A bubble chamber is a device used in physics to detect charged particles. It was invented by Donald Glaser in 1952, and he was subsequently awarded the Nobel Prize for its invention. Although once the prevalent way of detecting particles, the bubble chamber currently is not frequently used, in large part because of some drawbacks that become apparent when dealing with extremely high-energy particles.
The principle behind the bubble chamber, and indeed most particle detectors, is quite simple. It can be thought of as analogous to watching the sky for trails left behind by airplanes. Even if a jet streaks by so quickly you don’t notice it pass, you will see its trail for some time, allowing you to reconstruct the path it took. A bubble chamber works along a similar principle, with particles leaving a trail of bubbles that can be photographed.
The chamber itself is filled with some sort of transparent and unstable liquid, often superheated hydrogen. The liquid is made superheated by keeping it under pressure, and releasing it slightly at the moment the particles are introduced. As charged particles make their way through the chamber, they cause the liquid to boil as they pass, creating a trail of bubbles. The particles themselves take only a few nanoseconds to pass through the chamber, but the bubbles take millions of times longer to expand, generally taking around 10ms. In that time, photographs can be taken from various angles, creating a three-dimensional representation of the particle path.

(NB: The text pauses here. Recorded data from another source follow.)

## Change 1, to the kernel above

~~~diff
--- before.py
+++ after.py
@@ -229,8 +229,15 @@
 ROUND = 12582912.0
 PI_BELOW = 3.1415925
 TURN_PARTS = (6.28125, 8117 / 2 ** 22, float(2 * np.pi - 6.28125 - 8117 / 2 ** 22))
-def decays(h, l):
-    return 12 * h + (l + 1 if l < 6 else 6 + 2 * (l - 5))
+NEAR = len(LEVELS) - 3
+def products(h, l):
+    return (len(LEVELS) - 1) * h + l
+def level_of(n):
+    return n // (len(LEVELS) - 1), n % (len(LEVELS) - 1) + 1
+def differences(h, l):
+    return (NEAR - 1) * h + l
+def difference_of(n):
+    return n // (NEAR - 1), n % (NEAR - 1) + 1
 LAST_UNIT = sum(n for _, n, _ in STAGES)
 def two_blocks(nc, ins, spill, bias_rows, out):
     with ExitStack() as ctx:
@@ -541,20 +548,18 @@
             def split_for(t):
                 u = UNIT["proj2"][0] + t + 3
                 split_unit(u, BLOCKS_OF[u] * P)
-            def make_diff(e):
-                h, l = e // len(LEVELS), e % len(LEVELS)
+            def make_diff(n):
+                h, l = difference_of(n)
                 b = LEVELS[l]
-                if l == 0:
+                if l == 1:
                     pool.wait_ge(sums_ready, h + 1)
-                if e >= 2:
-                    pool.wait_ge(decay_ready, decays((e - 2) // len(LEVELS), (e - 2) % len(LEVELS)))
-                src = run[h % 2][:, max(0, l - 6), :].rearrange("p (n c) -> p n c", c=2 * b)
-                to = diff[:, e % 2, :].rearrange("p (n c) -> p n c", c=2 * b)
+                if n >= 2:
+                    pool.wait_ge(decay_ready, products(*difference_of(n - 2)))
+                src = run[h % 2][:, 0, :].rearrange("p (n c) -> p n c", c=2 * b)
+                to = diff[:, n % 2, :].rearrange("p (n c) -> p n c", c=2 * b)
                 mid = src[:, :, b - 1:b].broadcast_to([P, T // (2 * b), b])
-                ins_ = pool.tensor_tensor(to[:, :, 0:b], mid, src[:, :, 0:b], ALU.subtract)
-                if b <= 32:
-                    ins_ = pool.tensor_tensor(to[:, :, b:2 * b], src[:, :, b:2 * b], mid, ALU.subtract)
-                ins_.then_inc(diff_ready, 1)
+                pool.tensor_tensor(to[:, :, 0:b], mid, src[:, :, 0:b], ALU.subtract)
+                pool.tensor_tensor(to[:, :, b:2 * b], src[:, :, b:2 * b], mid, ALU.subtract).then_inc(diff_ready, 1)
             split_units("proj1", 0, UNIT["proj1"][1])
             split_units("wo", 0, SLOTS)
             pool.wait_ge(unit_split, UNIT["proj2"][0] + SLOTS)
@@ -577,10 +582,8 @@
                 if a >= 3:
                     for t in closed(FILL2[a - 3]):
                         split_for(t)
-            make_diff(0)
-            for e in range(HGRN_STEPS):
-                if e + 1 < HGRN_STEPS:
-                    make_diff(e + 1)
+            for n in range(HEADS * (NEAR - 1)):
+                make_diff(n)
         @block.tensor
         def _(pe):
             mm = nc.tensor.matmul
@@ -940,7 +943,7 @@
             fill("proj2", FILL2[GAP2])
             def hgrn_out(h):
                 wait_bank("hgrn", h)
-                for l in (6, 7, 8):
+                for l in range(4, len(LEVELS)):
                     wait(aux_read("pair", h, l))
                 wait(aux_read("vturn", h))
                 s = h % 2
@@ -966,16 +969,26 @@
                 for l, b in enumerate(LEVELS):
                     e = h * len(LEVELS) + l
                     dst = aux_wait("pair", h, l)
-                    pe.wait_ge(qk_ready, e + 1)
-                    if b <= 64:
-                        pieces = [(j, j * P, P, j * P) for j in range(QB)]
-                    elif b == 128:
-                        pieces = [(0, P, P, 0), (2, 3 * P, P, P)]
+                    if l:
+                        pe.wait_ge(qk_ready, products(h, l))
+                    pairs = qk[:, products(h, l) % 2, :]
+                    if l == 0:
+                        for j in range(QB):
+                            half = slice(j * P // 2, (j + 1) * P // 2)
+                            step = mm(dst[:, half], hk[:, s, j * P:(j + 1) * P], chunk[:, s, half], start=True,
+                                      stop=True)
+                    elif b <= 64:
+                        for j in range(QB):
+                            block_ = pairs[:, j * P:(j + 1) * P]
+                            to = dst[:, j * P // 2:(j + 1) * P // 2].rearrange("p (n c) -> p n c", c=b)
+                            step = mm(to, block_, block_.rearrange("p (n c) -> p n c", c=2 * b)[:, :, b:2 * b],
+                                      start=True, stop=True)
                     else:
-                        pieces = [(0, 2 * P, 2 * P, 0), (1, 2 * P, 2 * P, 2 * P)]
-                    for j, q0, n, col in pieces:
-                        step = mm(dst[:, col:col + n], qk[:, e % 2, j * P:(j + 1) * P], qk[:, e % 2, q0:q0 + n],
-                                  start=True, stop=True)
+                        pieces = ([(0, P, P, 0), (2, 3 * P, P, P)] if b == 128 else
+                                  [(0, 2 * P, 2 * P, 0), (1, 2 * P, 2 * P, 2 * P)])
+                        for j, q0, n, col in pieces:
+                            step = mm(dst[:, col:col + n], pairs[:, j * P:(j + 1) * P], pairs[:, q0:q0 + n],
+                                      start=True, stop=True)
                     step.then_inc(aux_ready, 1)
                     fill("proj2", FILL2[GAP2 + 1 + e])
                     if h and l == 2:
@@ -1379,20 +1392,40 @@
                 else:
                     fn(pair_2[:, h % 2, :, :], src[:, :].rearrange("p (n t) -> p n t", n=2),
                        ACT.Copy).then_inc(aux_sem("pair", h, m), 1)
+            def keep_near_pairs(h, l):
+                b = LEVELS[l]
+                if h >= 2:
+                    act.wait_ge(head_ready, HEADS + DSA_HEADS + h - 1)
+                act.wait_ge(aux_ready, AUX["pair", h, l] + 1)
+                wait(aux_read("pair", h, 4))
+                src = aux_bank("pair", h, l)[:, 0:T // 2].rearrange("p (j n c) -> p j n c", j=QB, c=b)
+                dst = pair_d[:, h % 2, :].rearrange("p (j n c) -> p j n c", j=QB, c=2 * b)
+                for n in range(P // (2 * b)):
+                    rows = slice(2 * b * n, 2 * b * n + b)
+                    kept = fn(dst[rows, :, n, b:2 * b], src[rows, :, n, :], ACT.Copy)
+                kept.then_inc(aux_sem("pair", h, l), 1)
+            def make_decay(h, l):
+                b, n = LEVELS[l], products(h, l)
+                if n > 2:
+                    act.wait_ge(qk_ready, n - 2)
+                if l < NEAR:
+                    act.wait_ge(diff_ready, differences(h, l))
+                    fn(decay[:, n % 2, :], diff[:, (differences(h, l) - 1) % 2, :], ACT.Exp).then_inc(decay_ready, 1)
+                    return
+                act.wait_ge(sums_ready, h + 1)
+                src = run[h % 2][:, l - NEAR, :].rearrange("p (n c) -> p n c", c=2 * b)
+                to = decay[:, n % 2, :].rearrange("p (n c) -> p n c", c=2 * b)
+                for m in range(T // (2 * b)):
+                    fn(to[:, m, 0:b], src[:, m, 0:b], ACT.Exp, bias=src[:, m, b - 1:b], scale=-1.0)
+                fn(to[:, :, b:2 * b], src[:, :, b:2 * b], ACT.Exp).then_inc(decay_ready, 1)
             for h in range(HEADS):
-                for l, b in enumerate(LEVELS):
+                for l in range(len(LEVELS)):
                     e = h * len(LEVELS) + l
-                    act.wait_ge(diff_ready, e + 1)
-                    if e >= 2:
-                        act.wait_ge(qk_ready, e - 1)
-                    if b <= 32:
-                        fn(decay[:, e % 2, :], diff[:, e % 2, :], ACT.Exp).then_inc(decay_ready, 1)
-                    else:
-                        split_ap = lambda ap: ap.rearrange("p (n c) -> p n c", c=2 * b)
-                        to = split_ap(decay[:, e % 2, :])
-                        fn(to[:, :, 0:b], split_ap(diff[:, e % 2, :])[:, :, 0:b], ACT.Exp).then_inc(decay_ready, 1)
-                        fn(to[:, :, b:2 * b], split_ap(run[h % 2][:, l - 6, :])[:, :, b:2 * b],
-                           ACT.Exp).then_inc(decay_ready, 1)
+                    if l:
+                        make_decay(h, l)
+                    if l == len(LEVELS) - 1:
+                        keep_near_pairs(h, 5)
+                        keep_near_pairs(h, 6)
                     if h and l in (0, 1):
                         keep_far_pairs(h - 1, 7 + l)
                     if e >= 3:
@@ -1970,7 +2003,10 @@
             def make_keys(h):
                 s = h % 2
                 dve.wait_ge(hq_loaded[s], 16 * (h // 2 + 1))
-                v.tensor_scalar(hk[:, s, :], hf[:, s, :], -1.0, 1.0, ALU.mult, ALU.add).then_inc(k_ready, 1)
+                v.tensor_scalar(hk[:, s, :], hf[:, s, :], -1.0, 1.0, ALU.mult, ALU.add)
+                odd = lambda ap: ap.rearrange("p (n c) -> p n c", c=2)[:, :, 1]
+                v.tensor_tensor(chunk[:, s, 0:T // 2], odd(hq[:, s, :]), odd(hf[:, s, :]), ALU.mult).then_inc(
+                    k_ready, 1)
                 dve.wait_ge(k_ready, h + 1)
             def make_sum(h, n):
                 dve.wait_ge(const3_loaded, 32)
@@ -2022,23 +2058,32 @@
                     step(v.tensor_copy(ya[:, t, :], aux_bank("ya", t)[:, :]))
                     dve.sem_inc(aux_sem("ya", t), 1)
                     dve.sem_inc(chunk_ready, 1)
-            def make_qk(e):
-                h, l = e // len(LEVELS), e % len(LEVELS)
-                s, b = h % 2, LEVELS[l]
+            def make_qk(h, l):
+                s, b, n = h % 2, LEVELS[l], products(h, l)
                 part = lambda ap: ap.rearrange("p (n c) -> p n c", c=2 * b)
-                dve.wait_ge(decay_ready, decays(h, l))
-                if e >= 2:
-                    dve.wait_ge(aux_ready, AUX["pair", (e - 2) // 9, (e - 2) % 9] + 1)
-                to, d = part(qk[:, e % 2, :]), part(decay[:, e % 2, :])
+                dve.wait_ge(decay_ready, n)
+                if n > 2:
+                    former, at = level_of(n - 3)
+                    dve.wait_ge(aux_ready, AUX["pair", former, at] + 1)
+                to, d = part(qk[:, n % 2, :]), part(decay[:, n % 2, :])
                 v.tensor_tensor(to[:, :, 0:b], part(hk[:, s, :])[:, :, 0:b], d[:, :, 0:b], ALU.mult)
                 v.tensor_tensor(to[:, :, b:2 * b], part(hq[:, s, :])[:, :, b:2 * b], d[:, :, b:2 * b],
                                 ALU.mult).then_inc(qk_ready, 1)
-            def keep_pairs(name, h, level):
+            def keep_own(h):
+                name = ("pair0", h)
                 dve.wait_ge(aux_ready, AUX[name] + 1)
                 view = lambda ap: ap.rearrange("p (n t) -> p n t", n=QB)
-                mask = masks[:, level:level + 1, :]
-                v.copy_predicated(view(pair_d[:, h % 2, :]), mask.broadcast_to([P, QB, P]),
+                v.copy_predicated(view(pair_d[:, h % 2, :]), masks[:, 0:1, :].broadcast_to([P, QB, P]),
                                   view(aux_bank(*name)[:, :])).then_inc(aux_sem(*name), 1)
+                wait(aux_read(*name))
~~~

The bubbles are then eliminated by pressurizing the chamber, and the procedure is repeated with the next batch of particles. Each set of photographs is taken in what we might consider a short period of time, requiring only a few seconds each, but this is actually quite long by scientific standards. Modern detectors are able to do the entire procedure in milliseconds, allowing for hundreds or thousands of bursts of particles to be documented in a few seconds. Modern detectors also capture images digitally, making them easier to analyze and store.
As a result, the bubble chamber is rarely used in modern particle detection. Another problem is that because bubble chambers are fairly small, they are also incapable of properly documenting collisions of high-energy particles, further reducing their usefulness in modern experiments. Finally, the point at which the liquid becomes superheated must coincide exactly with when the instant particles hit each other, which can be nearly impossible to coordinate with particles that have extremely-short lifespans.
In spite of their relative obsolescence, the images from bubble chambers are still quite useful for teaching purposes. Because they are photographs of physical trails, they are generally much easier for people to understand than more complex descriptions of interactions, or other abstracted data. Students can look at an image captured of a bubble trail and see precisely the interactions of various particles, and how the particles decay during their time in the chamber. For these reasons, although not widely used in cutting-edge research, bubble chambers continue to see some use university laboratories, and photographs taken historically are often seen in textbooks.